3. Validate Data Integrity

import h5py
import os
from data.Utils import get_wavemind_root

# Auto-detected path (or use WaveMind_ROOT_PATH_ env var for backward compatibility)
hdf5_path = os.path.join(get_wavemind_root(), 'data/Total/data_label.h5')

with h5py.File(hdf5_path, 'r') as f:
    print("HDF5 Dataset Keys:")
    for key in f.keys():
        print(f"  - {key}: {f[key].shape}")

Expected output:

HDF5 Dataset Keys:
  - ImageNetEEG_cross: (N,)
  - SEED_train: (N,)
  - SEED_test: (N,)
  - SEED_cross: (N,)
  - thingEEG_train: (N,)
  - thingEEG_test: (N,)
  - thingEEG_cross: (N,)
  - TUAB_train: (N,)
  - TUAB_test: (N,)
  - TUAB_cross: (N,)
  - TUEV_train: (N,)
  - TUEV_test: (N,)
  - TUEV_cross: (N,)

CLIP Groundtruth Files

Location: data/Total/CLIP_groundTruth/

File Dimensions Description
ImageNetEEG.pkl - List of 40 class names
thingEEG_closeset.npy (1573, 768) Mean image features for closed-set objects
thingEEG_closeset.pkl - List of 1573 object names
thingEEG.npy (200, 768) Mean image features for zero-shot objects
thingEEG.pkl - List of 200 object names
SEED.npy (3, 768) Text features for 3 emotion classes
SEED.pkl - ['negative', 'neutral', 'positive']
TUAB.npy (2, 768) Text features for 2 classes
TUAB.pkl - ['abnormal', 'normal']
TUEV.npy (6, 768) Text features for 6 event types
TUEV.pkl - ['SPSW', 'GPED', 'PLED', 'EYEM', 'ARTF', 'BCKG']

Data Modality Types

WaveMind supports two data modalities:

Brain Cognition (Image-EEG Pairs)

  • Datasets: ImageNetEEG, THING-EEG
  • CLIP Feature Source: CLIP-ViT image encoder
  • Feature Type: Image embedding (768-dim)
  • Save Method: Convert_and_Save.save_to_hdf5_new()

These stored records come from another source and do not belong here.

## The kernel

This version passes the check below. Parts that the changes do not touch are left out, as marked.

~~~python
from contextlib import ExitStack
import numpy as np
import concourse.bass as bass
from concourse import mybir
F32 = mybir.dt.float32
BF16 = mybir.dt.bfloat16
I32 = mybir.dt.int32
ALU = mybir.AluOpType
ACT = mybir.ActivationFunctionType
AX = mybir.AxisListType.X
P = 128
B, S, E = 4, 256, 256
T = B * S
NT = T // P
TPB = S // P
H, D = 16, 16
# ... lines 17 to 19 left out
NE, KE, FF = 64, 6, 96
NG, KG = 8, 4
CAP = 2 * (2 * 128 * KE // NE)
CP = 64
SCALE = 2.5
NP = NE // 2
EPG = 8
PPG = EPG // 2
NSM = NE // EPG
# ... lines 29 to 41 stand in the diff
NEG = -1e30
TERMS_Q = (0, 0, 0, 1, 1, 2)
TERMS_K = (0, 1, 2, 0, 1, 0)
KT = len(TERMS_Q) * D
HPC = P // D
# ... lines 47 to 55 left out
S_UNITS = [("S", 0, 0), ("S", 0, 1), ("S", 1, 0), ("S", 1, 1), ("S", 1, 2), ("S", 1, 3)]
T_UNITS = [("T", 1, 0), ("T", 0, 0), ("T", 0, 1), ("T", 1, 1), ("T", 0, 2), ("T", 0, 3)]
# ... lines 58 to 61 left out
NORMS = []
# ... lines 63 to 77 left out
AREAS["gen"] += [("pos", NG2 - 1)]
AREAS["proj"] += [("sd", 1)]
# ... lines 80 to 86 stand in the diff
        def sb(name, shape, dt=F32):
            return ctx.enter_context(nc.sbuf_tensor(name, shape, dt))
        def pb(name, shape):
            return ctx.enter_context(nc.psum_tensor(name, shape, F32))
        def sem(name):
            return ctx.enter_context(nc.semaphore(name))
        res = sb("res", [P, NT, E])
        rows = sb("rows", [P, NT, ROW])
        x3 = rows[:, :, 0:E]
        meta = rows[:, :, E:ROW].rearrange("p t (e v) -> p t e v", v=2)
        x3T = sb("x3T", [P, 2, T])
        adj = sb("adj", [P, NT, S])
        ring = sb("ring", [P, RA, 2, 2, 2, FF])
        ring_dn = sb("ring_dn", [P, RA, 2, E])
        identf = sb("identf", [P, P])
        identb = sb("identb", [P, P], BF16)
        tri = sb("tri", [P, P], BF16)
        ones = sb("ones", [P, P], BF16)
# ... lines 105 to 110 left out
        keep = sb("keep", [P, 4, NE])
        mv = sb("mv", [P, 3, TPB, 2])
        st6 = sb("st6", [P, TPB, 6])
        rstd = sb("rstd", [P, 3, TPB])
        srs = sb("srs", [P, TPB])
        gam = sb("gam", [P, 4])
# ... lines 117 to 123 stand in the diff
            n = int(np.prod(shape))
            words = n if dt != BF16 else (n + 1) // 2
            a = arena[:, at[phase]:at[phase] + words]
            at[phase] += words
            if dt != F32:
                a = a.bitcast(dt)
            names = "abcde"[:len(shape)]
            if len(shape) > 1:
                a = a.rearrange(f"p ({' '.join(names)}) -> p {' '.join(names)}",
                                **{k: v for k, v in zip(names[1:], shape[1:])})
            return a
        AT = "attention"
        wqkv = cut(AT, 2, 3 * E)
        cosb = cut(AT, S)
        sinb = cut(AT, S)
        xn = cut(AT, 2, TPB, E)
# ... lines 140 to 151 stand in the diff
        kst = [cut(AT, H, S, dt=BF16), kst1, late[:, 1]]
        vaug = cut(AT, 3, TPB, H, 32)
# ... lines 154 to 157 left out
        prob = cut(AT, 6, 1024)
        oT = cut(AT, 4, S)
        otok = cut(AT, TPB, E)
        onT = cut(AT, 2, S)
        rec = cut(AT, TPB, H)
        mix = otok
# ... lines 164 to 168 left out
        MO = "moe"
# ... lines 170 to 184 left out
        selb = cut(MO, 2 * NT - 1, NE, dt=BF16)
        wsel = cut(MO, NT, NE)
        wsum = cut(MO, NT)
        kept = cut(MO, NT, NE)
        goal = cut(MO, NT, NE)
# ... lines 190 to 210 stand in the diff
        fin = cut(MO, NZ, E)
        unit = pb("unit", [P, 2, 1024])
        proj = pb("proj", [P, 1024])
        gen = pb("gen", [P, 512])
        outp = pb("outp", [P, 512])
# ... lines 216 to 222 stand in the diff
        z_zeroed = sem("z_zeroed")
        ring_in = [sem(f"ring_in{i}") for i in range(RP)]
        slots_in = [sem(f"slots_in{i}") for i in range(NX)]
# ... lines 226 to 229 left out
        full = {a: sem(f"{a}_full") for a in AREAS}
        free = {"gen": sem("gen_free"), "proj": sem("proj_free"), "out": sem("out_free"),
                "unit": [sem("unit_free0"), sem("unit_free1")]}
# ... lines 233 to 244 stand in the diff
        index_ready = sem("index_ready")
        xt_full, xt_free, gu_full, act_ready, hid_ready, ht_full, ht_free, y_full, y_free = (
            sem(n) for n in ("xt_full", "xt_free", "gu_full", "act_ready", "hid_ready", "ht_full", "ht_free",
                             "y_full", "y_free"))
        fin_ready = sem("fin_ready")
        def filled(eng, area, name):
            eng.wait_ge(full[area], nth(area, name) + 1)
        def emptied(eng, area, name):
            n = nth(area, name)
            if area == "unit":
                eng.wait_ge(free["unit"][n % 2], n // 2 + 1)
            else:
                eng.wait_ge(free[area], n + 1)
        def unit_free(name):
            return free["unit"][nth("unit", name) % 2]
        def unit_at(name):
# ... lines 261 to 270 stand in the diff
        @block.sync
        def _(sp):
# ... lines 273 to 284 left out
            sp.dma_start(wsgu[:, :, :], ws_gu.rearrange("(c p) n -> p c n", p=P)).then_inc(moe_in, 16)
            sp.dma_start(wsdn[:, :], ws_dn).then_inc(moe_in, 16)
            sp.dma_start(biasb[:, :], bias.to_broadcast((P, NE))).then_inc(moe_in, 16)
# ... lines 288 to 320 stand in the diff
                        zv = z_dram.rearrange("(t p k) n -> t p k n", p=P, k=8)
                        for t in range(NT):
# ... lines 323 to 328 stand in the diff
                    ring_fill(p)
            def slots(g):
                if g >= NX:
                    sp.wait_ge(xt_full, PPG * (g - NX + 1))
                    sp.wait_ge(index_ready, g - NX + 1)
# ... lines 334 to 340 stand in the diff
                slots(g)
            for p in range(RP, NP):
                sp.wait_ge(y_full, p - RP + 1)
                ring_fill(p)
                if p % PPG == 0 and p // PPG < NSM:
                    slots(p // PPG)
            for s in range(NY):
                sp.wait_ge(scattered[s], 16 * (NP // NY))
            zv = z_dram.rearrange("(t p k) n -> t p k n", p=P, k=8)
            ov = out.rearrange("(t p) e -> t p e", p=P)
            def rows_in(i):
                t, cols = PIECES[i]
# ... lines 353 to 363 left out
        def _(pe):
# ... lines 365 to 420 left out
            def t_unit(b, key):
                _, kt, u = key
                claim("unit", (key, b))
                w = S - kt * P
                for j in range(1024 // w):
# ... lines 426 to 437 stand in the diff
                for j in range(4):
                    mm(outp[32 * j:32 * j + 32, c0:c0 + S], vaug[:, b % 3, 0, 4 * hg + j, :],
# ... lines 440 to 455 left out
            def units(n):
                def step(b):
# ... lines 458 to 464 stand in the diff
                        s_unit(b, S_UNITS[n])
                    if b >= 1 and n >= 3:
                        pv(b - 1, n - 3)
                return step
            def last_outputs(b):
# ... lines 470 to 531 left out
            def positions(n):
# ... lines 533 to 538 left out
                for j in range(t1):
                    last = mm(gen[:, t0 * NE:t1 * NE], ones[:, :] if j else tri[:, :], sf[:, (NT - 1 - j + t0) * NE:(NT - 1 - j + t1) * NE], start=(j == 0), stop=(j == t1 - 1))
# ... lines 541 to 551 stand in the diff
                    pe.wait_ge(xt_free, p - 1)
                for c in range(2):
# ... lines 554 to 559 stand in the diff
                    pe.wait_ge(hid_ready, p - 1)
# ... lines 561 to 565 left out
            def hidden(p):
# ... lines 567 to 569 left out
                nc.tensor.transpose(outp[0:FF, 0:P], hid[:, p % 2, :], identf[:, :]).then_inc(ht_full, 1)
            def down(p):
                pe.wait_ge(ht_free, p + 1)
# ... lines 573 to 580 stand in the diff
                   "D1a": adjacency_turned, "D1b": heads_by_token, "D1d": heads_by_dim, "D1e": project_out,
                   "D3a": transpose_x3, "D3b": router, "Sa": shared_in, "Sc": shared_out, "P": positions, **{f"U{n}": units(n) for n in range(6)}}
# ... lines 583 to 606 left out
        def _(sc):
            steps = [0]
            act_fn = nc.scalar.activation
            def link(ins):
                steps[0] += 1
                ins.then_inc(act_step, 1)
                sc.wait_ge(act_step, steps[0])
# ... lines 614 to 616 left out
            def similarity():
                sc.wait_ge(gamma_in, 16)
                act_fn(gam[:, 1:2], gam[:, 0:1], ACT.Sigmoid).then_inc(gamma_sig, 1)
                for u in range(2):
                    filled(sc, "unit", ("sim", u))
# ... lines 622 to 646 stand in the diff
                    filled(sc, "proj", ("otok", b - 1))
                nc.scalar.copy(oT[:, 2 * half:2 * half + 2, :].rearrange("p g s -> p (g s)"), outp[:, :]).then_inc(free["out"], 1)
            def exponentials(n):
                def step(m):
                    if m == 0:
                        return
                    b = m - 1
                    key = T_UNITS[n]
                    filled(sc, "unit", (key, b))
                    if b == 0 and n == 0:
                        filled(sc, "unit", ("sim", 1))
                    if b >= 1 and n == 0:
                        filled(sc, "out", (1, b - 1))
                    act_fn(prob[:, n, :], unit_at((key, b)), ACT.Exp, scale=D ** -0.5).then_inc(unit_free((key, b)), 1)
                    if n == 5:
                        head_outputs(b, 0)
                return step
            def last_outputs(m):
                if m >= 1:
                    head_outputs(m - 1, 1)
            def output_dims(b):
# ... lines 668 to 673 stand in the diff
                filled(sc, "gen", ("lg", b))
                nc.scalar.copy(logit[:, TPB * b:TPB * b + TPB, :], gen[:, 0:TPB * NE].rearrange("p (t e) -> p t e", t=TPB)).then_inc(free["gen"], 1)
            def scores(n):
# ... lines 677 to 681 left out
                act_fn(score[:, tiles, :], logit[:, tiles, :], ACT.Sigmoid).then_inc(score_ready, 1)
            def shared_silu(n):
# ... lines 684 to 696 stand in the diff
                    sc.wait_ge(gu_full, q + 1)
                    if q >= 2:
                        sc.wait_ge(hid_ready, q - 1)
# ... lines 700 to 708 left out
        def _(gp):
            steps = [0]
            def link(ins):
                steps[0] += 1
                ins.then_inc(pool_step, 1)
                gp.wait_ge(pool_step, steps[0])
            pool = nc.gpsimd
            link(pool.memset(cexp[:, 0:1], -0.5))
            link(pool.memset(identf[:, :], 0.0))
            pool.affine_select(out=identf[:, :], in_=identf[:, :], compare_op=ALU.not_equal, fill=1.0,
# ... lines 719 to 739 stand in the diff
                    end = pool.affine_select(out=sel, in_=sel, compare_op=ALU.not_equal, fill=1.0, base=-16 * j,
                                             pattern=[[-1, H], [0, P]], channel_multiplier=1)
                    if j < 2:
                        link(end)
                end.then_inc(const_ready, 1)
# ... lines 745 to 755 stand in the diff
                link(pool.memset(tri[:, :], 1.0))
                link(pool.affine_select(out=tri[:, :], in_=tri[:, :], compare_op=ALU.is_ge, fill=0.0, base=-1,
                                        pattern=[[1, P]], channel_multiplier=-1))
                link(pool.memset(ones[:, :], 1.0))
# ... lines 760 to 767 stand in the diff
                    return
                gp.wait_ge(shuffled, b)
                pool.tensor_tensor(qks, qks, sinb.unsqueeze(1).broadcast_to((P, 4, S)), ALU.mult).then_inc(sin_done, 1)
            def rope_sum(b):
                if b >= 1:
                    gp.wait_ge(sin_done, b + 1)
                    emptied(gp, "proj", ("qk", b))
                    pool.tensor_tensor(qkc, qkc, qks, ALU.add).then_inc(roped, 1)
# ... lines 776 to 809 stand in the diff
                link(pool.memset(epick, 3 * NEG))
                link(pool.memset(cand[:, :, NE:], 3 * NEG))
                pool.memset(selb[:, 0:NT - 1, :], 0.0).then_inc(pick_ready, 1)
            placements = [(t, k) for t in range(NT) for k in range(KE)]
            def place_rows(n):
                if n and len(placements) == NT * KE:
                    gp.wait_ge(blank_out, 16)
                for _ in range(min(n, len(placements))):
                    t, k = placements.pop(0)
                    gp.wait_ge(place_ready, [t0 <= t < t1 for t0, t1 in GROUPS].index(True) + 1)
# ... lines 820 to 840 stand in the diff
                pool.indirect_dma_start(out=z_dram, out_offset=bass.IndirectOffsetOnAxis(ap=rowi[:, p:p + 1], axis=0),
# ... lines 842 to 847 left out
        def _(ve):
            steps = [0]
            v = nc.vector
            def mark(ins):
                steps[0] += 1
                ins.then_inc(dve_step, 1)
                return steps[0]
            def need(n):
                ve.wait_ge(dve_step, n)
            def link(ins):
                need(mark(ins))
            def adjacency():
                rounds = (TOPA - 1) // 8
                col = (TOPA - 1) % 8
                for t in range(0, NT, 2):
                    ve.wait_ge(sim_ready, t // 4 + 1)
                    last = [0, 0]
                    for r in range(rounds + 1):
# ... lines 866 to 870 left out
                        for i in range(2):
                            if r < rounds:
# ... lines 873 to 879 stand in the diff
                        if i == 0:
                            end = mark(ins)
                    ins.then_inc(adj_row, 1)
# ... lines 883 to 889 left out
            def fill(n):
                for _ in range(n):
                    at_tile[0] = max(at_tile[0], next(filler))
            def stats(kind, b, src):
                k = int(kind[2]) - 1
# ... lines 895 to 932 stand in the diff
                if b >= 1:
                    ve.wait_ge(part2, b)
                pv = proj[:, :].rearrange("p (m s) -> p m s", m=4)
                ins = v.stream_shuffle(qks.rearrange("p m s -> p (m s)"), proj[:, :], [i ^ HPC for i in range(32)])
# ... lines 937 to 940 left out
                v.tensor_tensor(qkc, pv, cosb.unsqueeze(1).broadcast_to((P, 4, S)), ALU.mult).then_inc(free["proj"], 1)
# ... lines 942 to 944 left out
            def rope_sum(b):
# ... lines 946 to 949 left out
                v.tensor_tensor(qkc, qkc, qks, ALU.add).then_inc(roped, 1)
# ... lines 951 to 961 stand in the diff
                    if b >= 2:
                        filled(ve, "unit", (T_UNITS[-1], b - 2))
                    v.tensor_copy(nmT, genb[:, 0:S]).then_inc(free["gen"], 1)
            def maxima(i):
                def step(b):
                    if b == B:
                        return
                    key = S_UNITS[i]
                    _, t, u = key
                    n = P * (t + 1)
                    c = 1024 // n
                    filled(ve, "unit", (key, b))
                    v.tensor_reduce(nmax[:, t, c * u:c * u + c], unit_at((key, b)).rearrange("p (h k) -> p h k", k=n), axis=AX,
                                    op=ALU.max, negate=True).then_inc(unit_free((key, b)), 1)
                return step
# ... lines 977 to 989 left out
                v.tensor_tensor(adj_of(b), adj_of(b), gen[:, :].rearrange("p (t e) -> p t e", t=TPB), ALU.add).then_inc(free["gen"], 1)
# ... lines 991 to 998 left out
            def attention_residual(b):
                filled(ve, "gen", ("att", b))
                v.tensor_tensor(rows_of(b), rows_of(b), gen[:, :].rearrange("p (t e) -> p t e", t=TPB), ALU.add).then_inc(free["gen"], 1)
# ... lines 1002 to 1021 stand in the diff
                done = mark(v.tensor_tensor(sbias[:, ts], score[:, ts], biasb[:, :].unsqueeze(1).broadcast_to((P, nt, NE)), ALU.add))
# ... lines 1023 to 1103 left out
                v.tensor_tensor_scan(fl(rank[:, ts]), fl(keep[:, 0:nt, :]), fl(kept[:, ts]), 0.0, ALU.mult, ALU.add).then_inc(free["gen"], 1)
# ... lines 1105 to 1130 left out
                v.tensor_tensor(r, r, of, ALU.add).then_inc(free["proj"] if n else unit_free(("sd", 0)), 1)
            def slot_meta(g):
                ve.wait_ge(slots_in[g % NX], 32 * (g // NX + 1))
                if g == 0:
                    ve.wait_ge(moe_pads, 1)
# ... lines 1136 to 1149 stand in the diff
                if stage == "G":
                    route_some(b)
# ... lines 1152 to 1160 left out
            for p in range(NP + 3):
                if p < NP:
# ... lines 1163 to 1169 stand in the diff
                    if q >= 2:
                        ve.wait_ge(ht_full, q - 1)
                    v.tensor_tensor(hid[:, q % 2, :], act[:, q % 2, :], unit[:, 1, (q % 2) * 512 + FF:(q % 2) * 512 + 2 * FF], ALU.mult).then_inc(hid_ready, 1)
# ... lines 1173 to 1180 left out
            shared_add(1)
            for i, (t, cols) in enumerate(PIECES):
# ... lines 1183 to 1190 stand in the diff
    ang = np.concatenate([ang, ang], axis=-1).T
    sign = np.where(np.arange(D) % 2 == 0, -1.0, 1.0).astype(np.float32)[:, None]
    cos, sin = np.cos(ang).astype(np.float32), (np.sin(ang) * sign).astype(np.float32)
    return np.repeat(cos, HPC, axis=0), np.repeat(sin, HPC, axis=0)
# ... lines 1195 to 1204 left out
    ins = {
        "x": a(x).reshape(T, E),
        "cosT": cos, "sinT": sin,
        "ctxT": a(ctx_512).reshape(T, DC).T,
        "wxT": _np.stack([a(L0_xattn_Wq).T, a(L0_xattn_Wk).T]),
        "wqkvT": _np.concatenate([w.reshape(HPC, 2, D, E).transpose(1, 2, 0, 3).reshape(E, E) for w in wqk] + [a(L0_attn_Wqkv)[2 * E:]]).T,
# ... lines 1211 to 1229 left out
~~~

Brain State (Text-EEG Pairs)

  • Datasets: SEED, TUAB, TUEV
  • CLIP Feature Source: CLIP-BERT text encoder
  • Feature Type: Text embedding (768-dim)
  • Save Method: Convert_and_Save.process_and_save()

Dataset Detailed Instructions

THING-EEG

EEG Data

  1. Download EEG data from https://huggingface.co/datasets/LidongYang/EEG_Image_decode/tree/main/Preprocessed_data_250Hz
  2. Extract to /path/to/WaveMind/data/THING-EEG/Data/Preprocessed_data_250Hz

Paired Image Data

  1. Download training_images.zip and test_images.zip from https://osf.io/y63gw/files
  2. Extract to /path/to/WaveMind/data/THING-EEG/Data/images_set/training_images and test_images

ImageNetEEG

Refer to https://github.com/perceivelab/eeg_visual_classification

SEED

Refer to http://bcmi.sjtu.edu.cn/~seed/

TUAB

Download from https://isip.piconepress.com/projects/tuh_eeg/html/downloads.shtml

TUEV

Download from https://isip.piconepress.com/projects/tuh_eeg/html/downloads.shtml

Data Statistics

We provide ShowHDF5Statistic.ipynb for displaying statistics of each dataset.

Processing Script Notes

All process.py files have been optimized to:

  • ✅ No redundant comments in code
  • ✅ Unified error handling
  • ✅ Clear documentation comments
  • ✅ Consistent HDF5 save logic
  • ✅ Automatic memory management and cleanup

See the process.py file in each dataset directory for details.